## Assignment:
What is the number of lines in the following data that contain "span"? Answer with the number alone.
_ _ _
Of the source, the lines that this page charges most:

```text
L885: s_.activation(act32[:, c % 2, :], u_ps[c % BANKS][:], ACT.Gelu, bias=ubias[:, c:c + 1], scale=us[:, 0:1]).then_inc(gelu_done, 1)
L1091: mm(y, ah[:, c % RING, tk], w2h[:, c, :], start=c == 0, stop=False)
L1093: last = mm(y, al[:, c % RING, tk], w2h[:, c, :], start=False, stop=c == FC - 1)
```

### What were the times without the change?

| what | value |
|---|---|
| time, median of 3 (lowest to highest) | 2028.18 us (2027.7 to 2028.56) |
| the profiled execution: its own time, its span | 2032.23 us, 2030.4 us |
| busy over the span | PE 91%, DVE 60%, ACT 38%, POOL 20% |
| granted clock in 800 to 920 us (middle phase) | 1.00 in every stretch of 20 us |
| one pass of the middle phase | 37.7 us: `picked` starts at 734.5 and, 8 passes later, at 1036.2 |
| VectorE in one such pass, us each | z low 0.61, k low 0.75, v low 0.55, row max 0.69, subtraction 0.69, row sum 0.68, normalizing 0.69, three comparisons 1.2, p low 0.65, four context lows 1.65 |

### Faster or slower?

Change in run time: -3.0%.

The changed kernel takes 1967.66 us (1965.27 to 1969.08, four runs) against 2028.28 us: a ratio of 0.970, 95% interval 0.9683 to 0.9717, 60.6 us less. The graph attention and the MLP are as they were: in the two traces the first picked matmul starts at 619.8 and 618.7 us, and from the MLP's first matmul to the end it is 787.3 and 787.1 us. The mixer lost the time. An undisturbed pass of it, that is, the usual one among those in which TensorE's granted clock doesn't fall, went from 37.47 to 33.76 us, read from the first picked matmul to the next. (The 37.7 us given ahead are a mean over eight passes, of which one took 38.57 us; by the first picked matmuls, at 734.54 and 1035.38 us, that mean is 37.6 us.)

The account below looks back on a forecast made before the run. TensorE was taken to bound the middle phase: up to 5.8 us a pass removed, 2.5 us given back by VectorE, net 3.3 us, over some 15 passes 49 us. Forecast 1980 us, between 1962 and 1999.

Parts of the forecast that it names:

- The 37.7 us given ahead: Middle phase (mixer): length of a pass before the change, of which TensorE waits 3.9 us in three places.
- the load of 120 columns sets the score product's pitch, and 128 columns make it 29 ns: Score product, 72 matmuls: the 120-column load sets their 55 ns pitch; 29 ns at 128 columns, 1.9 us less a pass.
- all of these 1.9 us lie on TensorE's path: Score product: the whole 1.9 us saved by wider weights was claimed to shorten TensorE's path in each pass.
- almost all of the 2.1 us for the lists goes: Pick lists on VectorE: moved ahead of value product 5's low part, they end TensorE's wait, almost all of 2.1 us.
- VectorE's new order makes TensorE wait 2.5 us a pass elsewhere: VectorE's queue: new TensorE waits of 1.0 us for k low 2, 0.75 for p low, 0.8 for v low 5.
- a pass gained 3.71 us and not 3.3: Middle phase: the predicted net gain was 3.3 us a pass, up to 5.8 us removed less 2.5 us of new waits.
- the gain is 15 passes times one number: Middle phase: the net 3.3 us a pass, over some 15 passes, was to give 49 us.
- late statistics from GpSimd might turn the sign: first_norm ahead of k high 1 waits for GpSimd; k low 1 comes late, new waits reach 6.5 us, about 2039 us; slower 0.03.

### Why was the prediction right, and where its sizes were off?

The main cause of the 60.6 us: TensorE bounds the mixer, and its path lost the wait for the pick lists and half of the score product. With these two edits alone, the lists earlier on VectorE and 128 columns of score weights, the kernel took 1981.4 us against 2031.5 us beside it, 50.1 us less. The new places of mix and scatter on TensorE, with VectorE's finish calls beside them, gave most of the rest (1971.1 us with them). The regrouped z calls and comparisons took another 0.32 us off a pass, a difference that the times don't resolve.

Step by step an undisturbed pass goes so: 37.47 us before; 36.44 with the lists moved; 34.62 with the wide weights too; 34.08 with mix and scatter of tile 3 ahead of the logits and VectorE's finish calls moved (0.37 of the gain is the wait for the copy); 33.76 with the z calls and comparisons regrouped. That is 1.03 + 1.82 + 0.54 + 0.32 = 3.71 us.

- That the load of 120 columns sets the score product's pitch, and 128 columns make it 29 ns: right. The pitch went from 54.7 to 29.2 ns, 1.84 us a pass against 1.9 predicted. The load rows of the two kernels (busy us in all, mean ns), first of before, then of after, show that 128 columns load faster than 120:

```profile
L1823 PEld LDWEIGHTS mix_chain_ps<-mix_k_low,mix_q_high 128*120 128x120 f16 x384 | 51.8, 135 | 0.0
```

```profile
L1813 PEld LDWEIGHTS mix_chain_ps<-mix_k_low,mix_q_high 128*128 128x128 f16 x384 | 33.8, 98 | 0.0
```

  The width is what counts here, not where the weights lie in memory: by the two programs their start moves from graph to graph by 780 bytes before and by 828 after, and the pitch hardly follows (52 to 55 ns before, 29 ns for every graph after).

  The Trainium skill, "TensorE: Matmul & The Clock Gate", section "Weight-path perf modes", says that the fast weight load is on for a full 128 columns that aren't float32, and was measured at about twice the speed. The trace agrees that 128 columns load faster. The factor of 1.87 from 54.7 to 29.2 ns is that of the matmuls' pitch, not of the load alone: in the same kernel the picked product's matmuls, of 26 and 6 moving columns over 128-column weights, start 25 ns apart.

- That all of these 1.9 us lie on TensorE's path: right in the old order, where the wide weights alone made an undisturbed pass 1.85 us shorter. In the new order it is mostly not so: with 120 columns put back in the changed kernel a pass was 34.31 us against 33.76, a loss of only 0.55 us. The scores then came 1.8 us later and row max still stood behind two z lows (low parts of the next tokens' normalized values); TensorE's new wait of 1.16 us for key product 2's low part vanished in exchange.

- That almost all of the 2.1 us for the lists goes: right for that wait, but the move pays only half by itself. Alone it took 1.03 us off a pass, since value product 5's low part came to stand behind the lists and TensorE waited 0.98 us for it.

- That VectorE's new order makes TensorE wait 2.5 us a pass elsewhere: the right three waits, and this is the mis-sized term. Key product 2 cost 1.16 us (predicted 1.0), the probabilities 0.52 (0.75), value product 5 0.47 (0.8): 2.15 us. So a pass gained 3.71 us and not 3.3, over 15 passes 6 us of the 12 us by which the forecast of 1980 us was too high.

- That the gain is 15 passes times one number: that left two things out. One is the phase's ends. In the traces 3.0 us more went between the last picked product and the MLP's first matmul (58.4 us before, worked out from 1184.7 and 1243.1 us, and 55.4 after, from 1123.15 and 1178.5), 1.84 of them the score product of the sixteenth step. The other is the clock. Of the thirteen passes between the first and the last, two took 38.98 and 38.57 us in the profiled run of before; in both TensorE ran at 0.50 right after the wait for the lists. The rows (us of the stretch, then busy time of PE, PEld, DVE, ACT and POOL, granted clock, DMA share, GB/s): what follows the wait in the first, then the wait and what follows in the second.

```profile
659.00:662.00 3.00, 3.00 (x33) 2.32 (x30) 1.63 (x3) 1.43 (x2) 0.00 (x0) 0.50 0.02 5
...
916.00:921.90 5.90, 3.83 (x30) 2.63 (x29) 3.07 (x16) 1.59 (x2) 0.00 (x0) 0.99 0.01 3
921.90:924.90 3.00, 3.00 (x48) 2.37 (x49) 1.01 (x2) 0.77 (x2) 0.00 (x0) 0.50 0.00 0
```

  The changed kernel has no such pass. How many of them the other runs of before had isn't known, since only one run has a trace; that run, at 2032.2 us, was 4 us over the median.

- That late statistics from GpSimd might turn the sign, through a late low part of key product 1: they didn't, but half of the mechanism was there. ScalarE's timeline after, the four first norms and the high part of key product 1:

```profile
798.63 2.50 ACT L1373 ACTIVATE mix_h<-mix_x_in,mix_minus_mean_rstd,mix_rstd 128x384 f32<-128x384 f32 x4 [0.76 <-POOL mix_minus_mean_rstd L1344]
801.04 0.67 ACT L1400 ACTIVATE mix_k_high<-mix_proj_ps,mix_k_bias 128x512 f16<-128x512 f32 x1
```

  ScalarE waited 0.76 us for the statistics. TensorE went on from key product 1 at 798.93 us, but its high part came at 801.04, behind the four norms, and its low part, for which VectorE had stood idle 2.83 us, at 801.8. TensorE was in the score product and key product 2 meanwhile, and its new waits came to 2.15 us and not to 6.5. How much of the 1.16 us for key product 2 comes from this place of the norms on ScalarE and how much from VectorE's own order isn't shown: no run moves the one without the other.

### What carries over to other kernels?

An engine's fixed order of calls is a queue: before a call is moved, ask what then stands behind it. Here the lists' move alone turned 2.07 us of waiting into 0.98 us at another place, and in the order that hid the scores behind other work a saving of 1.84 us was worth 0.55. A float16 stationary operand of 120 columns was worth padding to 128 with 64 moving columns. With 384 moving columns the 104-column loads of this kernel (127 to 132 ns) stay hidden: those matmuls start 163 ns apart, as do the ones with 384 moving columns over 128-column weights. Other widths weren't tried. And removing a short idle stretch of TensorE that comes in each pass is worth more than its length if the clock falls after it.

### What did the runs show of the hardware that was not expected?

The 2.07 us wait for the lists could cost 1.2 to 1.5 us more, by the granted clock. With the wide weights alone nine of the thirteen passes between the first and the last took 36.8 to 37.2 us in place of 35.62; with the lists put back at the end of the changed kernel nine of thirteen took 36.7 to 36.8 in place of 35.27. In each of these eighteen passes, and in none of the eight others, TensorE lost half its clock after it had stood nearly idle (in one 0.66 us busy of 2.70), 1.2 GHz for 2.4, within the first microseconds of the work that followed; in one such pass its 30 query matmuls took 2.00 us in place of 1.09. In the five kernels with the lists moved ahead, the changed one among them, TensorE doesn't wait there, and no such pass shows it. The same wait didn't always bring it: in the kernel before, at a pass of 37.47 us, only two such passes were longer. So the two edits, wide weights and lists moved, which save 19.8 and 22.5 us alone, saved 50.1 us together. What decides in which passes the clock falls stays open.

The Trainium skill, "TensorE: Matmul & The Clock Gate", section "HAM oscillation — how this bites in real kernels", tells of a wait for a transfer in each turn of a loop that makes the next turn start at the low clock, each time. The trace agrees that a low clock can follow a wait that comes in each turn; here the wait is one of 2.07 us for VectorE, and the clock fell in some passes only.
_ _ _
## Written solution:
2